Cuando los países de América hispana -y posteriormente Brasil- tomaron el modelo presidencial no se puede decir que se copió el sistema; tal afirmación cae en el exceso de la simplicidad, lo que hubo fue una adaptación de las diversas instituciones. Téngase presente que las instituciones políticas -como otras- difícilmente se inventan, pues éstas se han desarrollado con los pueblos desde antiguo. Las instituciones de occidente constituyen el legado de la civilización greco-romana, particularmente de Atenas. Quizá podría señalarse simbólicamente como lo hizo un estudioso del mundo antiguo cuando tituló uno de sus libros La invención de la política, para referirse al proceso de gobierno de Grecia y Roma, a sus decisiones e ideología.2
Esta compleja adaptación de la institución presidencial estuvo sujeta a debates internos y a determinados intereses de la elite gobernante que no siempre fueron los de la mayoría gobernada. Muchas veces se pasó por alto la realidad nacional, en otras no hubo el criterio suficiente para recogerla en normas jurídicas adecuadas. Igual ocurrió con las propias experiencias nacionales.
En todo caso, se debe señalar que la adaptación del sistema presidencial en nuestros diversos países no fue uniforme, por ello presenta distintas variantes y modalidades entre los Estados de América Latina, incluso entre países de una misma región geográfica.

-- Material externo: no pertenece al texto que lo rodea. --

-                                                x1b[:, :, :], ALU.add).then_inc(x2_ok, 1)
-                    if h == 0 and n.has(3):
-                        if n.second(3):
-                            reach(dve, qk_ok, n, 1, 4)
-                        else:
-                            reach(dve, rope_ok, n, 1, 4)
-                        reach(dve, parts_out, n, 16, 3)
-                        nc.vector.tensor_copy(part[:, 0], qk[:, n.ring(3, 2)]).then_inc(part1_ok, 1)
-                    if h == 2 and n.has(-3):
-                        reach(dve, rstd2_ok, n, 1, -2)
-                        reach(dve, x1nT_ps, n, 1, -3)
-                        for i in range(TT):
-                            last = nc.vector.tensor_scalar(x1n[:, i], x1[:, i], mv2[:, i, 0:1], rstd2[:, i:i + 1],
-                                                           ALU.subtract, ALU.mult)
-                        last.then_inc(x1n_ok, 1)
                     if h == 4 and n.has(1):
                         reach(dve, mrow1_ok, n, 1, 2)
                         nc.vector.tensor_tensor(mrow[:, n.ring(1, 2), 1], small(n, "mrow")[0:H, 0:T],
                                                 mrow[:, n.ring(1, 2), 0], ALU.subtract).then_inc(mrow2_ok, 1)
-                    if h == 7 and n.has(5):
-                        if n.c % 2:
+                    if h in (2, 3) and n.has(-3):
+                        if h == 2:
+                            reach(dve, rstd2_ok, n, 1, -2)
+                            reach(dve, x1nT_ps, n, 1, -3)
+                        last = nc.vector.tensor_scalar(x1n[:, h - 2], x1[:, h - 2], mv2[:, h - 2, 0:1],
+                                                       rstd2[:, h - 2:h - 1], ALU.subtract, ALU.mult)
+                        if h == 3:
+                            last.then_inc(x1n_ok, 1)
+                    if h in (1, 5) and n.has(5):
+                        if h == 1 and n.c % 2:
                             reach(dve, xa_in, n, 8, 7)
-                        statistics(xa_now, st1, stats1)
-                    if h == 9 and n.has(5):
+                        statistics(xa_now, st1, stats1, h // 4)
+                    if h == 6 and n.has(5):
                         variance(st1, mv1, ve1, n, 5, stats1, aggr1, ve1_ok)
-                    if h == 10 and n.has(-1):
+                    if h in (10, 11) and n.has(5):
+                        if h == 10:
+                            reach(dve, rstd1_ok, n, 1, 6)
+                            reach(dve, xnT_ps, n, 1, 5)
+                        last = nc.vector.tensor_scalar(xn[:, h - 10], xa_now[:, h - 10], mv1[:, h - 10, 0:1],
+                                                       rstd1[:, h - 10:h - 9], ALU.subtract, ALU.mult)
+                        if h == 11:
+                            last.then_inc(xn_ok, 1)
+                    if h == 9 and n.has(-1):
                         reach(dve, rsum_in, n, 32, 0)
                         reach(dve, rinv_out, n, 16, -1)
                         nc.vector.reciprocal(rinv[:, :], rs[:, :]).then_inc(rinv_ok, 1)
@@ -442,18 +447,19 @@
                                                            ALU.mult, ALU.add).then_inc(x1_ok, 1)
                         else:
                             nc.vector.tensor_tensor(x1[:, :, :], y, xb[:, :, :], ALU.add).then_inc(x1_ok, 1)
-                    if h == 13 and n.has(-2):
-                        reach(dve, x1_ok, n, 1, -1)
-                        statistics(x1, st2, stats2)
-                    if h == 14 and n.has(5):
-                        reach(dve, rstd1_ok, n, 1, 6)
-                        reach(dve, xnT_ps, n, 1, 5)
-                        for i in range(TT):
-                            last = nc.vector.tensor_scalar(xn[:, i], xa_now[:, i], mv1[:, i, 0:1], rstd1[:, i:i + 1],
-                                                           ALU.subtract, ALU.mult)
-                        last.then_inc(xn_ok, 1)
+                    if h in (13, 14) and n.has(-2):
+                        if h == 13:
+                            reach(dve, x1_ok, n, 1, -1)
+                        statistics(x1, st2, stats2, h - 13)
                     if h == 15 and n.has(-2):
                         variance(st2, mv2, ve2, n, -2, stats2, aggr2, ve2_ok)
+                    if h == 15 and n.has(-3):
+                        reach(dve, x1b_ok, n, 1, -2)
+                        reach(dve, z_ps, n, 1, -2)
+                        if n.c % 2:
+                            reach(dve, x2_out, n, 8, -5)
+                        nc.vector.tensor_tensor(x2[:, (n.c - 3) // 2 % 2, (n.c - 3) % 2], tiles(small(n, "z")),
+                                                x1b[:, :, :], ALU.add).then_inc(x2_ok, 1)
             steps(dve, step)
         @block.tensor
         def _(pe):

Transcurrido el tiempo y desde la perspectiva que ofrece el siglo XX, algunos constitucionalistas al analizar el régimen de gobierno establecido en Estados Unidos y adoptado luego por los países latinoamericanos consideran que el primero es propiamente el presidencial y al sistema de los segundos lo califican de presidencialista para diferenciarlo de su modelo.
La razón de esta distinción radica en que los Estados Unidos lograron concretar en la práctica política sus principios constitucionales. Así, suele destacarse que en los Estados Unidos ha existido un equilibrio de poderes, particularmente entre el ejecutivo y el legislativo, mientras que en los Estados de América Latina no hubo este equilibrio: generalmente, el ejecutivo ha ejercido un marcado predominio sobre los otros poderes, incluido el legislativo. Es decir, los gobiernos latinoamericanos se caracterizan por la hegemonía del presidente de la República, titular del poder ejecutivo, y se los clasifica -según aquellos autores- como sistemas presidencialistas.3
En realidad, no se puede negar que se haya dado esa primacía de un poder sobre los demás y que muchas veces el legislativo haya quedado minimizado frente al ejecutivo. Pero tampoco es real el criterio de que los Estados Unidos se hayan caracterizado por un equilibrio de poderes, cuestión casi imposible, lo que ha existido es estabilidad institucional. Como señalan los politólogos, un equilibrio exacto no puede mantenerse en la vida política, siempre habrá un poder que por diversas razones logre una situación preponderante. En los mismos Estados Unidos se afirmó, en una época, que había un gobierno de los jueces y, en otra, que el gobierno estaba en manos del Congreso. No ha faltado quienes han señalado el predominio del ejecutivo en tiempos de Jackson, de Lincoln y de los dos presidentes Roosevelt.
Cuando se busca el fundamento que explique el porqué del poder hegemónico del titular del poder ejecutivo y la debilidad crónica de nuestras asambleas legislativas, se han encontrado innumerables causas como el caudillismo tanto militar como civil, la idiosincrasia del pueblo latinoamericano, el subdesarrollo económico, la debilidad institucional, la falta de una cultura política, etc. Todas estas cuestiones y otras han sido materia de innumerables análisis desde diversas perspectivas.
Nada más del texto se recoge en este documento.